ThinkSecret shuttered to settle Apple suit E-mail
by Stephen Withers   
Friday, 21 December 2007
Popular Apple rumours site ThinkSecret.com has ceased publishing in order to settle a court case brought against it by Apple.

A terse statement on the site says simply "Apple and Think Secret have settled their lawsuit, reaching an agreement that results in a positive solution for both sides. As part of the confidential settlement, no sources were revealed and Think Secret will no longer be published. Nick Ciarelli, Think Secret's publisher, said 'I'm pleased to have reached this amicable settlement, and will now be able to move forward with my college studies and broader journalistic pursuits.'"

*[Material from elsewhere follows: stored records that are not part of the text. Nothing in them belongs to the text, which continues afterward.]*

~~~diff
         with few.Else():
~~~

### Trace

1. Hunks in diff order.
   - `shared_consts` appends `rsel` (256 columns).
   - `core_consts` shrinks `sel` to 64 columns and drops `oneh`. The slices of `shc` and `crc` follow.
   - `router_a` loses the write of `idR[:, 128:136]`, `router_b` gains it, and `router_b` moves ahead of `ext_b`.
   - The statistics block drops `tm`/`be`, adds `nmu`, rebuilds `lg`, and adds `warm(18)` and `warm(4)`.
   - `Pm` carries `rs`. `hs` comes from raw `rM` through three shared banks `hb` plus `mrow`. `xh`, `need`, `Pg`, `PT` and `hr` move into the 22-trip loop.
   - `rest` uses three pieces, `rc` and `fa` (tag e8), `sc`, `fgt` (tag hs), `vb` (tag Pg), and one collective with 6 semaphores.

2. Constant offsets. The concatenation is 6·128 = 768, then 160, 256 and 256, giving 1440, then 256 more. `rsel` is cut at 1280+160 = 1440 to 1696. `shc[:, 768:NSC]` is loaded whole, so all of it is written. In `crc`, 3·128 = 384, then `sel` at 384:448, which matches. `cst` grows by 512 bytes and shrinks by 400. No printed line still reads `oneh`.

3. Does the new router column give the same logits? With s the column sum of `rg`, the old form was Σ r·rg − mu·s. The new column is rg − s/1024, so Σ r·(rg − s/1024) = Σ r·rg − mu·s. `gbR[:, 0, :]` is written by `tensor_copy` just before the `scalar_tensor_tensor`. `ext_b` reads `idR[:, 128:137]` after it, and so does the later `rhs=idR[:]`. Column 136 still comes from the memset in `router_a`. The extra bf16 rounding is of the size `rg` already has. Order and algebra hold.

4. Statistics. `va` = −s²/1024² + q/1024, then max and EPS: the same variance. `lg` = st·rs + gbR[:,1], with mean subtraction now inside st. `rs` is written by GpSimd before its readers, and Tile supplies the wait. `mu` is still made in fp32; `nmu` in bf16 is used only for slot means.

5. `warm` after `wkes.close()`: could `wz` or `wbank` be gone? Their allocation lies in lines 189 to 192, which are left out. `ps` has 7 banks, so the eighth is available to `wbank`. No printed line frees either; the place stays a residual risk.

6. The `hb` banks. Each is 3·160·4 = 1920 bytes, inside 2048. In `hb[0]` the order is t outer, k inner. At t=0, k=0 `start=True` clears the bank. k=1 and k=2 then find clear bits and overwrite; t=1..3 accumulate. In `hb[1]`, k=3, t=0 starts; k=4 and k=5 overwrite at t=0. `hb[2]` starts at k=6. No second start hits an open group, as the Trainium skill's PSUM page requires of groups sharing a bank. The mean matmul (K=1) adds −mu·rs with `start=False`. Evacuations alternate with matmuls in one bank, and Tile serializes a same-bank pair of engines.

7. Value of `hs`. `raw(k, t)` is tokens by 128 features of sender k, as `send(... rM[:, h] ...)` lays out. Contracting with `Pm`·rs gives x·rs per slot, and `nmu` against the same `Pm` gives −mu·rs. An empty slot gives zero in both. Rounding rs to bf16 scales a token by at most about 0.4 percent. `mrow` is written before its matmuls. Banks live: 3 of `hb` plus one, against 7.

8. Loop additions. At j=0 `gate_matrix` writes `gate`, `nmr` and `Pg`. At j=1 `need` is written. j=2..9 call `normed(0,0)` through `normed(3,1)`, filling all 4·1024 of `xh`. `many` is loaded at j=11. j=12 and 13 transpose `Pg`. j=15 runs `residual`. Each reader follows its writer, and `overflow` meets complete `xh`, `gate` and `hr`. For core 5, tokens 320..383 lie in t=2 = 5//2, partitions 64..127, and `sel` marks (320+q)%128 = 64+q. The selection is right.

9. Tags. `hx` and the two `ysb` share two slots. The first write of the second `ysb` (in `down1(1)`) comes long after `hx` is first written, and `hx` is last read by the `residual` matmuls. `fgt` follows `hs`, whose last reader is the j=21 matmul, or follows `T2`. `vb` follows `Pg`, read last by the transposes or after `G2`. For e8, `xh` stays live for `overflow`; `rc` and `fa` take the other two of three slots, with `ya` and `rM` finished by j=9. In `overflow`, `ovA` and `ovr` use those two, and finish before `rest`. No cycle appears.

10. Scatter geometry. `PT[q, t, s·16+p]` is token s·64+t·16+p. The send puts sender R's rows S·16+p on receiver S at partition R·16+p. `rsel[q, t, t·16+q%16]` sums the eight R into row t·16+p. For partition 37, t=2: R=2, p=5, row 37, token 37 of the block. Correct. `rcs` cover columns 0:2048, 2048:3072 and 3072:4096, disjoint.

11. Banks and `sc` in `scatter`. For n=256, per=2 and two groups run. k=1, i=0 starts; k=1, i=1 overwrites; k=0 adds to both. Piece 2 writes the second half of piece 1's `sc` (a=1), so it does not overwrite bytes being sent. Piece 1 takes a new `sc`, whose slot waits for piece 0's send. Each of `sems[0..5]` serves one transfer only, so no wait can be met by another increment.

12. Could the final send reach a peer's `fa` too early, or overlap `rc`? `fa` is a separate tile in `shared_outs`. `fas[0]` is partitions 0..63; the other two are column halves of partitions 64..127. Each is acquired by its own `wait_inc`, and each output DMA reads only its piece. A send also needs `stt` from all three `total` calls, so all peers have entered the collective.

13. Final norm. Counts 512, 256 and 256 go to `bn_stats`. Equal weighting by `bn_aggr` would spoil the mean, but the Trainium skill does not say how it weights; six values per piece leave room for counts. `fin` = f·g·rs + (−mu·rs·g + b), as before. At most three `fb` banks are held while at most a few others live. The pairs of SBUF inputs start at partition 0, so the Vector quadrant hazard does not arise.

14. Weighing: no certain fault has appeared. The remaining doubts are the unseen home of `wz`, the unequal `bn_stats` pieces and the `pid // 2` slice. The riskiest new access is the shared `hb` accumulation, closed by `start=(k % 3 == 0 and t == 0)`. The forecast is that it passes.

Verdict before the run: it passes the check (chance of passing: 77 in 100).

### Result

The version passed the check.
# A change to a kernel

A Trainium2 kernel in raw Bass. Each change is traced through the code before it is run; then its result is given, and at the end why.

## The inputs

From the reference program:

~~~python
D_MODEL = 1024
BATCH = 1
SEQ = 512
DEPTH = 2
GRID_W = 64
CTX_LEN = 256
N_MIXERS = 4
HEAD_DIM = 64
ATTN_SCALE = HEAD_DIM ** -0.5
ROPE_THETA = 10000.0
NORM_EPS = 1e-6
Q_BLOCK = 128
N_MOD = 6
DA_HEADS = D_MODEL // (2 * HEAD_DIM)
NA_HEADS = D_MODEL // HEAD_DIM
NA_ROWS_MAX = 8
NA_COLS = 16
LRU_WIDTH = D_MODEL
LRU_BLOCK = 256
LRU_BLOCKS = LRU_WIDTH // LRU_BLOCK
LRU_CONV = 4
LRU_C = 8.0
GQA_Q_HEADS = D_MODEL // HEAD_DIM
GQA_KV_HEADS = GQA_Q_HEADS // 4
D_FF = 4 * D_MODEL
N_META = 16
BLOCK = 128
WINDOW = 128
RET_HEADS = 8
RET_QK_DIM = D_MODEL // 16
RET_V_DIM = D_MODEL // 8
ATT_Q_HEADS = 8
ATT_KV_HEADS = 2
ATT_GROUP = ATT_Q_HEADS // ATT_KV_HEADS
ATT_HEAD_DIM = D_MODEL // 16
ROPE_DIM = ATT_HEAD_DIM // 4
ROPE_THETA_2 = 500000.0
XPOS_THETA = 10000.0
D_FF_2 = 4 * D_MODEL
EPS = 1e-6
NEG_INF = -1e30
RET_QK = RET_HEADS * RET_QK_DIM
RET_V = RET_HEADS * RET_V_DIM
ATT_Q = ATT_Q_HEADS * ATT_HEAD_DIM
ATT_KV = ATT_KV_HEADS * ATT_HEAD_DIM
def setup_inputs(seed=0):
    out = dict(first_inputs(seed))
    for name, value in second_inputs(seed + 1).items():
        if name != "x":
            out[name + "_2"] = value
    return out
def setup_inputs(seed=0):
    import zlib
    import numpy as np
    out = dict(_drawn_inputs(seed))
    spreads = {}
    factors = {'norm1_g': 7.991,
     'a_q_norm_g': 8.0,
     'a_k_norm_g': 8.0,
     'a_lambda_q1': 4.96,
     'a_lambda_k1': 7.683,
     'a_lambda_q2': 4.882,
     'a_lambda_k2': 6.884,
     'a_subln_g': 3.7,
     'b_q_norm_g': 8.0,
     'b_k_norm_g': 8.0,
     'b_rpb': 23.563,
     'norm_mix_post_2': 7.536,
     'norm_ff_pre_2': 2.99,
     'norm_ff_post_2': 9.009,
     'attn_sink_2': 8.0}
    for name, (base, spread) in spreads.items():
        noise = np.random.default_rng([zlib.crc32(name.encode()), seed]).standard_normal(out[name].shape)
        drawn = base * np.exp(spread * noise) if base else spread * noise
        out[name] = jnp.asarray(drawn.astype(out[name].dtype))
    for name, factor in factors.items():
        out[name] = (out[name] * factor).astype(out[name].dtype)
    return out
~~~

The saga began in early 2005 when Apple sued Ciarelli, the site's publisher and editor in chief, alleging that certain stories appearing on Think Secret were in violation of Californian trade secret laws.

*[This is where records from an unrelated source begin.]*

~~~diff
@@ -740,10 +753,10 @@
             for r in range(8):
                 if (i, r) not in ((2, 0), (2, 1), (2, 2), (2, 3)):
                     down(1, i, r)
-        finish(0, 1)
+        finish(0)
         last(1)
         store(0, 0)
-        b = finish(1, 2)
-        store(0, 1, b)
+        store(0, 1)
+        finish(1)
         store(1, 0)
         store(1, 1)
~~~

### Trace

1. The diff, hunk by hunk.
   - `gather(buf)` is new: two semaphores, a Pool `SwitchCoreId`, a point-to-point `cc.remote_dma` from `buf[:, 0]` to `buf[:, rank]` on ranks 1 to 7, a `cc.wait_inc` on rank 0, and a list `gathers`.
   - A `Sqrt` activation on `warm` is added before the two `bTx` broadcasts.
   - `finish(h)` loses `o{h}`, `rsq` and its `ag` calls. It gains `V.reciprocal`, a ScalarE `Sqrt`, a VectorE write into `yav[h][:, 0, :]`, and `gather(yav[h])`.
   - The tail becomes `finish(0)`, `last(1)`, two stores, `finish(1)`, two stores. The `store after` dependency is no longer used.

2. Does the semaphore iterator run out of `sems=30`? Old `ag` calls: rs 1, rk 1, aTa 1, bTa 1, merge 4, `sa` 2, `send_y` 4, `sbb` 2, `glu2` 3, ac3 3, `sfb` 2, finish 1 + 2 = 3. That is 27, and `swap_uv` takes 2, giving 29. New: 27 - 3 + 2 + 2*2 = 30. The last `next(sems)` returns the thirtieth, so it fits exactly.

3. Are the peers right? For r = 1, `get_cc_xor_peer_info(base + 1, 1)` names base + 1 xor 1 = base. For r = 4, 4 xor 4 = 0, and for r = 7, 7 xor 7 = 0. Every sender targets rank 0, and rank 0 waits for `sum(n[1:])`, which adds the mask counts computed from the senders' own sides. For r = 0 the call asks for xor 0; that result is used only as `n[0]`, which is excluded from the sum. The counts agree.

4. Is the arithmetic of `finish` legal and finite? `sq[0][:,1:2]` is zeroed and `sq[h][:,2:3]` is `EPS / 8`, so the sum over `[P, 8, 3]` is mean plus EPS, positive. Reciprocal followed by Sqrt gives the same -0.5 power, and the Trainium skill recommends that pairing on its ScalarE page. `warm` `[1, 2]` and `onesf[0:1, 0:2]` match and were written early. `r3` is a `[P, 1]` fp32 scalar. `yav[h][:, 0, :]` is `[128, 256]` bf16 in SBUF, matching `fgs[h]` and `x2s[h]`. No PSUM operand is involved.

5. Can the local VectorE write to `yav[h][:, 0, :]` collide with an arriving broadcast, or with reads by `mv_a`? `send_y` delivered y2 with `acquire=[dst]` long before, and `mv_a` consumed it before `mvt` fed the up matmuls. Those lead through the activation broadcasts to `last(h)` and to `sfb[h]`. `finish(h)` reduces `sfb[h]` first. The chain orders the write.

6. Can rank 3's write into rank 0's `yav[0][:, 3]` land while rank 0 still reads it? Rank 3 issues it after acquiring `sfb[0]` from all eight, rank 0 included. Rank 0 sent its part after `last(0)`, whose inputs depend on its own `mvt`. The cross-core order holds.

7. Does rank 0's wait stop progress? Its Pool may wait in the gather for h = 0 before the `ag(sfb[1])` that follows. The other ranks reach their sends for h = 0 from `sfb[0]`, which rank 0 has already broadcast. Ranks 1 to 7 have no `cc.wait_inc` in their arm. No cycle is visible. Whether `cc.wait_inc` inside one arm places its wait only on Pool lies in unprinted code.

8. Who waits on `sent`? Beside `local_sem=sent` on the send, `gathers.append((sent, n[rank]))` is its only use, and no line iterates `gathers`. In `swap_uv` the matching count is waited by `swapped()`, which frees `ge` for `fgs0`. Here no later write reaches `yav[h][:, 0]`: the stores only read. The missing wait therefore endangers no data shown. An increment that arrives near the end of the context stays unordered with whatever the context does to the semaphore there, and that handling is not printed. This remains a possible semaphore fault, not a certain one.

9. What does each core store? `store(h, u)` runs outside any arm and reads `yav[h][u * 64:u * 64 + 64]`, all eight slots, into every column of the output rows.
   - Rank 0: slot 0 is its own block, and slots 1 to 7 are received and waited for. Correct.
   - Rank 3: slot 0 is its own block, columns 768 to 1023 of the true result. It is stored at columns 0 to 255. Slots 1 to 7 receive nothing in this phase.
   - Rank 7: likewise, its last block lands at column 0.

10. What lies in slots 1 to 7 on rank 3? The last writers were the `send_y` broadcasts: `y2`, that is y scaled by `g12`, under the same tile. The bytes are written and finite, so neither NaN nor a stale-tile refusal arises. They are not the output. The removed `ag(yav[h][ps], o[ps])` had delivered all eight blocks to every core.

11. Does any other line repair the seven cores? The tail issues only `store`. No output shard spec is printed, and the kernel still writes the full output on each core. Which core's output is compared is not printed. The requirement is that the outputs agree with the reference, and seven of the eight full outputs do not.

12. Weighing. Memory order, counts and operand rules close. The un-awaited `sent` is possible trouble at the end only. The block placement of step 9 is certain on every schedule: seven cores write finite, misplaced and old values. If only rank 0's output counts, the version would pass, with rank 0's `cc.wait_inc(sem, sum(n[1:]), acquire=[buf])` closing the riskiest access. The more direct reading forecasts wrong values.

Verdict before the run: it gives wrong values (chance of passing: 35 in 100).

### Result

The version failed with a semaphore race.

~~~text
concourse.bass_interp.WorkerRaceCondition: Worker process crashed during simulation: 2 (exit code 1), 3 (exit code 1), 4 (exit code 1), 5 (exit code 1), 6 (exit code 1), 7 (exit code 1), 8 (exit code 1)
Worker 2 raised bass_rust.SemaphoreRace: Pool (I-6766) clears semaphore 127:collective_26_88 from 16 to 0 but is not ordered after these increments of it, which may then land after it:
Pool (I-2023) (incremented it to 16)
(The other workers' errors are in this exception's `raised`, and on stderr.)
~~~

As the statement implies, the case was largely about the protection of journalists' sources. Apple believed that the people supplying Ciarelli with information were its own employees and demanded their identities be disclosed; Think Secret resisted. A court ruled that online journalists have the same protections as their conventional colleagues.

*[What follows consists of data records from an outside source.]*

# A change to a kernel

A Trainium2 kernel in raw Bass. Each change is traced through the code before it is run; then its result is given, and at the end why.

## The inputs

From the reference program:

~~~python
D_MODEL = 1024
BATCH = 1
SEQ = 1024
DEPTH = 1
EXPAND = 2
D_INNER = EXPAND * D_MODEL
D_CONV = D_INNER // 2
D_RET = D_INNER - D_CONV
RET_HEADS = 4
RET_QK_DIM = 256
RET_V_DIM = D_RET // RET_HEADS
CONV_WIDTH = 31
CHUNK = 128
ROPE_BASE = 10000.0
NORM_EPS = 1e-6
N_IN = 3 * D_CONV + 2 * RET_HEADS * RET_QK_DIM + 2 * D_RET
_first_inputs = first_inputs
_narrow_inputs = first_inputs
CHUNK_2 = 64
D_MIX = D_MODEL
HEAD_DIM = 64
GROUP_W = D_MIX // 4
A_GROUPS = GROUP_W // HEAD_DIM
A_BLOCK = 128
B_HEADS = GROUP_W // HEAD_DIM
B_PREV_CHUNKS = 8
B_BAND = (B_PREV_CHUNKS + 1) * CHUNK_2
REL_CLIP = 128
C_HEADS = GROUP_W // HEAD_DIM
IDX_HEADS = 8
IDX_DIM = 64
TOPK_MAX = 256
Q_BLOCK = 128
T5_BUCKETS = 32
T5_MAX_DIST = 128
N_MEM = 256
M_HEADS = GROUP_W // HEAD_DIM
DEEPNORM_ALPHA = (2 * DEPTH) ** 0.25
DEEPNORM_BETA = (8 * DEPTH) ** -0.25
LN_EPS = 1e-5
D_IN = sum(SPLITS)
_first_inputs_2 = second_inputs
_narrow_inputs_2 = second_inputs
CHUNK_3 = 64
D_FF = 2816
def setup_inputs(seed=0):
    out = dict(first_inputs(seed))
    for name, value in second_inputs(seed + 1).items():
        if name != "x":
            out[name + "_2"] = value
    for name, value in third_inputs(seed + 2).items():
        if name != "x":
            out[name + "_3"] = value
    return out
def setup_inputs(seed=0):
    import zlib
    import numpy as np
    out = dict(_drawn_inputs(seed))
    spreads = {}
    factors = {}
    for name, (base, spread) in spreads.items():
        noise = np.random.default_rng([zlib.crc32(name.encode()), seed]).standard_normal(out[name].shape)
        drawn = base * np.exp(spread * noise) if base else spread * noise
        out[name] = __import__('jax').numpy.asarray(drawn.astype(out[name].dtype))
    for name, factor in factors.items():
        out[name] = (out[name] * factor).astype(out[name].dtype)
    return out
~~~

While Think Secret's disclosures didn't always turn out to be 100 percent correct, its general level of accuracy apparently upset Apple, which has a general practice of releasing no information about forthcoming products until they are ready to ship. Recent exceptions to that policy have been the iPhone (the need for regulatory approval meant the company couidn't keep it a secret right up to introduction) and Mac OS X 10.5 (third party developers needed time to adapt their software to take advantage of new features).

Ciarelli started Think Secret when he was thirteen. He is now a final-year Harvard undergraduate.

He told The Wall Street Journal that the settlement would also give him more flexibility to do a startup company, if he chooses that path. That could merely be a recognition of the burden represented by the suit, but it could also imply that money changed hands in his favour.